What this task involves:
Give again only those lines from the start of the entries through the line holding "The prediction was 60", leaving them as they are.

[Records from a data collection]
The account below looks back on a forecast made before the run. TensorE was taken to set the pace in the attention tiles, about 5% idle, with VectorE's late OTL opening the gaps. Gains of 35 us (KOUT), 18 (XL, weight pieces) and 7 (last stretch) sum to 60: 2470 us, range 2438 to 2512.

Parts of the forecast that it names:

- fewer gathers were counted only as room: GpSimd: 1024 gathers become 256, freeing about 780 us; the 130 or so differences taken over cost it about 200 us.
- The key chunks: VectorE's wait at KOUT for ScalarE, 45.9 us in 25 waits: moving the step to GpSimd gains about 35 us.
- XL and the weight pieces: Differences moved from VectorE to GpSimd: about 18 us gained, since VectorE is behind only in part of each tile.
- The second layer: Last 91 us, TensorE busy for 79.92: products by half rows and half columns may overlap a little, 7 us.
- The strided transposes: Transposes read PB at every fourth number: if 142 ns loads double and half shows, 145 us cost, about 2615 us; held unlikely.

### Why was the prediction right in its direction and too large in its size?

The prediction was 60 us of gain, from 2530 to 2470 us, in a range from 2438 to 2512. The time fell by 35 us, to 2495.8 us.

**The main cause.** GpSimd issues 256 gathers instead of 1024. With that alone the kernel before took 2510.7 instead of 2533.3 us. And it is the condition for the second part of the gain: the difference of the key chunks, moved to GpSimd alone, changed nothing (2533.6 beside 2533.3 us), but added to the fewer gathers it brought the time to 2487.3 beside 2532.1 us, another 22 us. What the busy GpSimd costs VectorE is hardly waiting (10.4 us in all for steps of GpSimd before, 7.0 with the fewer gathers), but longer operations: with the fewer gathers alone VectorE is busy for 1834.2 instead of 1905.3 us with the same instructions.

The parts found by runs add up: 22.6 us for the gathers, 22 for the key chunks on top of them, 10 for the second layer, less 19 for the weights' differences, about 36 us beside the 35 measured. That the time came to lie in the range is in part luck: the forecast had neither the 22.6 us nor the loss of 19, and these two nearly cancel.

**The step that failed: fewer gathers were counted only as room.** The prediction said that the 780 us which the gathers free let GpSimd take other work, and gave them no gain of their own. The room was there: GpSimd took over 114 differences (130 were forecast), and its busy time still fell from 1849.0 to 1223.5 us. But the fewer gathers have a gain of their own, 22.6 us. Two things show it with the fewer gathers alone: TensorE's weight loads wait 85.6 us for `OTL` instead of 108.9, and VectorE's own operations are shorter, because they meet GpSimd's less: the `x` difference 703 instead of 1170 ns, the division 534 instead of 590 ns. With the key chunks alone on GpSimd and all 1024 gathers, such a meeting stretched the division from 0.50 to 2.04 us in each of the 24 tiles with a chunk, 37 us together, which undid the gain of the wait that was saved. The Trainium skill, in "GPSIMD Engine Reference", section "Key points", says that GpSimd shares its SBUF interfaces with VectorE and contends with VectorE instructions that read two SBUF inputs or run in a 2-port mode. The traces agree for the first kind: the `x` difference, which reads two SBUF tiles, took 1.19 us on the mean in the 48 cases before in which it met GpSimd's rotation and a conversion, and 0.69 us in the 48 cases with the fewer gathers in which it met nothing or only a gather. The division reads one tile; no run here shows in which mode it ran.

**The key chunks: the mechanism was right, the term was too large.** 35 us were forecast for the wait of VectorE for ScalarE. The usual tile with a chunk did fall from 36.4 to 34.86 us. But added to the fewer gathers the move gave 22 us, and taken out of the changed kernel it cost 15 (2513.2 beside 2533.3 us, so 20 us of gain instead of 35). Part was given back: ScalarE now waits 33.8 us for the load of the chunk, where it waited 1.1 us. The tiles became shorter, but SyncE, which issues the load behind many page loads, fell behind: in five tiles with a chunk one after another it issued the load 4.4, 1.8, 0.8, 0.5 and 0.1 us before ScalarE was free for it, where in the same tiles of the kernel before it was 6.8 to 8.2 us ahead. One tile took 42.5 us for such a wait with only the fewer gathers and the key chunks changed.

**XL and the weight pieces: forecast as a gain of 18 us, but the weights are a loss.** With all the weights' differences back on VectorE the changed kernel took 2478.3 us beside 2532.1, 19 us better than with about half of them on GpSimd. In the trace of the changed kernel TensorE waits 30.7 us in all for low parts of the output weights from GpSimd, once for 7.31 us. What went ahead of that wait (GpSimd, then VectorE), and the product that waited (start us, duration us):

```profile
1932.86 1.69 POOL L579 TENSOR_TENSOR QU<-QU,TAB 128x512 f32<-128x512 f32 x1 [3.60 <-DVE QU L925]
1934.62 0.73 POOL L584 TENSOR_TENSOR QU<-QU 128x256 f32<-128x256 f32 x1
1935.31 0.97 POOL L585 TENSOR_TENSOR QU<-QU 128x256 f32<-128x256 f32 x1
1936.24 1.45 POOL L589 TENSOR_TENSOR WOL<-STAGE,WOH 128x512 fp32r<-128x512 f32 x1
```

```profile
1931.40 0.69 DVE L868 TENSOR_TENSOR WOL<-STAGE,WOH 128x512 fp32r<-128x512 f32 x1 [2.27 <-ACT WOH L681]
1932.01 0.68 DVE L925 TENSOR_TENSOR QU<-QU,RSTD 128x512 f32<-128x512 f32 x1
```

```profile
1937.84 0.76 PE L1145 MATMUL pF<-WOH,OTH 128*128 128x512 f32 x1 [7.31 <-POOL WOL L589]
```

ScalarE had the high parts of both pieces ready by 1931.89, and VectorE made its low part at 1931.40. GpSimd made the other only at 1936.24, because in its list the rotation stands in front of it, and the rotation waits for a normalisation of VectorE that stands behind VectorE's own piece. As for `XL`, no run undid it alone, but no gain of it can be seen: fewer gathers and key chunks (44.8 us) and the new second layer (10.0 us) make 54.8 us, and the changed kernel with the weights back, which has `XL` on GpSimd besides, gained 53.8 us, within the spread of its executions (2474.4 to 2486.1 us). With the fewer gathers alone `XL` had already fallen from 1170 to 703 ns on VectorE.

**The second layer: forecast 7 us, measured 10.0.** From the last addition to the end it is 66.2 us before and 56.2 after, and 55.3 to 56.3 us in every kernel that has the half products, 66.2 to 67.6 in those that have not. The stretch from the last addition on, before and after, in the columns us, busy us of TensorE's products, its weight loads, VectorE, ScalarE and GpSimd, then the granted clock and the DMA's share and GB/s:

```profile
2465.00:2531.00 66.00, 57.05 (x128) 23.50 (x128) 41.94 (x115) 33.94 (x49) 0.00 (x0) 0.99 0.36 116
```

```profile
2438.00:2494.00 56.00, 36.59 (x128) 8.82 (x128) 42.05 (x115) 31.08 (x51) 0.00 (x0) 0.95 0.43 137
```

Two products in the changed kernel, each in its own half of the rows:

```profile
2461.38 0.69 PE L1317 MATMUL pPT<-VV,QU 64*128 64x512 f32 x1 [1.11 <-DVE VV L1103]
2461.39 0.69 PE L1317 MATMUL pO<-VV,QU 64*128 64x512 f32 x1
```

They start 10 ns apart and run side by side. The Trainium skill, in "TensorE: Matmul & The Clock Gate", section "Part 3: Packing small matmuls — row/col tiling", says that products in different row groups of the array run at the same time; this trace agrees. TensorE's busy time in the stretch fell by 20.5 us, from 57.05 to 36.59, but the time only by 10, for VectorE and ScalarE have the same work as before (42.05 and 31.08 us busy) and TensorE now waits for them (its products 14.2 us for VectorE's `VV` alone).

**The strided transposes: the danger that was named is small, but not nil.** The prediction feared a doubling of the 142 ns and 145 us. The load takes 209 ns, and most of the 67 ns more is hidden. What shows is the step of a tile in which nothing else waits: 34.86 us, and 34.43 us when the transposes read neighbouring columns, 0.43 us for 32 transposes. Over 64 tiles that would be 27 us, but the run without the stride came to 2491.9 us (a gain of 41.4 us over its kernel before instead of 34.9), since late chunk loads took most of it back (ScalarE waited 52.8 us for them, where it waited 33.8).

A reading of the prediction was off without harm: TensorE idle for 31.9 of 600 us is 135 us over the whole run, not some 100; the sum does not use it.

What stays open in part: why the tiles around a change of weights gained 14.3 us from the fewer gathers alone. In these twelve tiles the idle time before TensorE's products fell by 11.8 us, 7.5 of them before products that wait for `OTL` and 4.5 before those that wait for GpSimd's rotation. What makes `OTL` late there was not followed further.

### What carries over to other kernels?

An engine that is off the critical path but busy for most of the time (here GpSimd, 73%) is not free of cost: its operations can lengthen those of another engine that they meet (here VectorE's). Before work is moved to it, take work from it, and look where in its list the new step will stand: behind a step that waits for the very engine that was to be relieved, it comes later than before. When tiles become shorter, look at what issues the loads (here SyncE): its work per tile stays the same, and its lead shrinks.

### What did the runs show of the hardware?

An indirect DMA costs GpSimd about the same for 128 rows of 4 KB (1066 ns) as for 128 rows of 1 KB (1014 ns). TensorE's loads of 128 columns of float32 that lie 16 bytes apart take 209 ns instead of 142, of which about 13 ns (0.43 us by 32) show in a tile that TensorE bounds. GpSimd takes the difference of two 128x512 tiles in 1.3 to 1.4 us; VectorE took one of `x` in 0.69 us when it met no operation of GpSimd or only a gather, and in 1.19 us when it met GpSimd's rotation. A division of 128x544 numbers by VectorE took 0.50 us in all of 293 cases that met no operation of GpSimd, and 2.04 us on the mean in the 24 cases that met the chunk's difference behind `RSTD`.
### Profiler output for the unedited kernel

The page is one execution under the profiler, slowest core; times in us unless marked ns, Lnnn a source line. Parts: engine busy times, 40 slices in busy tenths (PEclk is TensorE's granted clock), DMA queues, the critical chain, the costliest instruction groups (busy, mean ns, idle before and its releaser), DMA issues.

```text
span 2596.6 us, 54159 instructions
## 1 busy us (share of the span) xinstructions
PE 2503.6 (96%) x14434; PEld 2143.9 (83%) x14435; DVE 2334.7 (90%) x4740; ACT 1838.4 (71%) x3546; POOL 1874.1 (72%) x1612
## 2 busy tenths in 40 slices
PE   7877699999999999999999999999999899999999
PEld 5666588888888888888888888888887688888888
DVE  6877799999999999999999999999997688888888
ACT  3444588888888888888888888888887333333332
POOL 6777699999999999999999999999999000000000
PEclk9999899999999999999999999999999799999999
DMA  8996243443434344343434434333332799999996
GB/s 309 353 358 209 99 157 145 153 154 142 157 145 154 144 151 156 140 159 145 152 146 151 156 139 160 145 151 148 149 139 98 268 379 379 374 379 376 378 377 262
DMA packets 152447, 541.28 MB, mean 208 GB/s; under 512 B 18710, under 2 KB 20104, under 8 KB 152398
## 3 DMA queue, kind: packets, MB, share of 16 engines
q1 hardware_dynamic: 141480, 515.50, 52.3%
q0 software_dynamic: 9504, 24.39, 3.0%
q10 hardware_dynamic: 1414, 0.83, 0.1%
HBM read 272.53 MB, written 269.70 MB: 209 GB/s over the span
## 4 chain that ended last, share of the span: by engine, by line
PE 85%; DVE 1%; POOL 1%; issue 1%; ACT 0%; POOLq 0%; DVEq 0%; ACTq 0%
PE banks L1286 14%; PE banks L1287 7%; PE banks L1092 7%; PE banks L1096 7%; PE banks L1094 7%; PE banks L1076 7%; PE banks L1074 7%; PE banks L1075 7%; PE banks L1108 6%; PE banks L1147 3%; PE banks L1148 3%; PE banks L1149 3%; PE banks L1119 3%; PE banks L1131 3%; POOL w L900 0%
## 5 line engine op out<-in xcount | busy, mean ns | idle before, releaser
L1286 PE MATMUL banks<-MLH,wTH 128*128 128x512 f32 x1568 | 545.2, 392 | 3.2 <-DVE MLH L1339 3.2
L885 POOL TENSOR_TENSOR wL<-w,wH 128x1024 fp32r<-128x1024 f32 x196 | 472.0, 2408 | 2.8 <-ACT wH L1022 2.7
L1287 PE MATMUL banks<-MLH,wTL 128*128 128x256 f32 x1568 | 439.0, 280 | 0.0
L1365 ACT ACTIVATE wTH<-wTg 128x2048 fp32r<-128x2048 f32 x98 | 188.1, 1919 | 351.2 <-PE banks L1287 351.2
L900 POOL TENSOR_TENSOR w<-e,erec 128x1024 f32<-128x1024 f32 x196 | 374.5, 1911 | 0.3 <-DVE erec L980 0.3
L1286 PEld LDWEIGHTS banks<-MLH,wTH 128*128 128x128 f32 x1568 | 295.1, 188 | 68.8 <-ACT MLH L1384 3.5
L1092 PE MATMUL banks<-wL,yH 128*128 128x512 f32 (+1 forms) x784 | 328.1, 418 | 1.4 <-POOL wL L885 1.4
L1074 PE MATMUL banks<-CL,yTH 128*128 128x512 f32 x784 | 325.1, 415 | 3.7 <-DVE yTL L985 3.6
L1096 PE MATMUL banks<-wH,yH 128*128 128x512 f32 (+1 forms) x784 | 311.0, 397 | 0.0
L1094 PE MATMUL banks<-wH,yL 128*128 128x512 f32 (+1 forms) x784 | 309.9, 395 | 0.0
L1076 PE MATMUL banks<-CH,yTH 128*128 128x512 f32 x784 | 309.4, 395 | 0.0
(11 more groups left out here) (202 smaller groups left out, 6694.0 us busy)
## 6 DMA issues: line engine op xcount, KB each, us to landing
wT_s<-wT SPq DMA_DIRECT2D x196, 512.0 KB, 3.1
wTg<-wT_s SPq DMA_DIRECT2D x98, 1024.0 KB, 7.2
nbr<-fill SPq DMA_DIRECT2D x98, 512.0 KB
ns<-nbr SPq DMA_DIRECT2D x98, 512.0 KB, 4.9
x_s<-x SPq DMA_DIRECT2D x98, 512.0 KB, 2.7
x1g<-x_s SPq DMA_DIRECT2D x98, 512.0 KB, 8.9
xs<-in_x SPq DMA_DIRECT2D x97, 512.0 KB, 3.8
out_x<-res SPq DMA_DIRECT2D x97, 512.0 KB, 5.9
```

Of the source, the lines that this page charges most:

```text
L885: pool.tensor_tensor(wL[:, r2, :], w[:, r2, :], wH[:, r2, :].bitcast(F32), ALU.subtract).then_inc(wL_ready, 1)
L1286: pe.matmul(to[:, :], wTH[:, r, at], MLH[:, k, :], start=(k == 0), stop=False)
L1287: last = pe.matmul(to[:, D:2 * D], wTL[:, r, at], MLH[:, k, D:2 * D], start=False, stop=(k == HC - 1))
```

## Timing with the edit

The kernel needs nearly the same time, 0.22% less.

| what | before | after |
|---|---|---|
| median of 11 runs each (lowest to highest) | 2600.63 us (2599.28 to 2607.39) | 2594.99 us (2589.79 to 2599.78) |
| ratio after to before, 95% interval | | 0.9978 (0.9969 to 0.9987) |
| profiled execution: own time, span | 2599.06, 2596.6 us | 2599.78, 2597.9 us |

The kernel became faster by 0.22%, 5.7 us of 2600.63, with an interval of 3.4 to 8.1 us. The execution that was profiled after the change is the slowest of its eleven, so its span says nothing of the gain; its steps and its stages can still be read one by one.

Output of the task:
The account below looks back on a forecast made before the run. TensorE was taken to set the pace in the attention tiles, about 5% idle, with VectorE's late OTL opening the gaps. Gains of 35 us (KOUT), 18 (XL, weight pieces) and 7 (last stretch) sum to 60: 2470 us, range 2438 to 2512.

Parts of the forecast that it names:

- fewer gathers were counted only as room: GpSimd: 1024 gathers become 256, freeing about 780 us; the 130 or so differences taken over cost it about 200 us.
- The key chunks: VectorE's wait at KOUT for ScalarE, 45.9 us in 25 waits: moving the step to GpSimd gains about 35 us.
- XL and the weight pieces: Differences moved from VectorE to GpSimd: about 18 us gained, since VectorE is behind only in part of each tile.
- The second layer: Last 91 us, TensorE busy for 79.92: products by half rows and half columns may overlap a little, 7 us.
- The strided transposes: Transposes read PB at every fourth number: if 142 ns loads double and half shows, 145 us cost, about 2615 us; held unlikely.

### Why was the prediction right in its direction and too large in its size?

The prediction was 60 us of gain, from 2530 to 2470 us, in a range from 2438 to 2512. The time fell by 35 us, to 2495.8 us.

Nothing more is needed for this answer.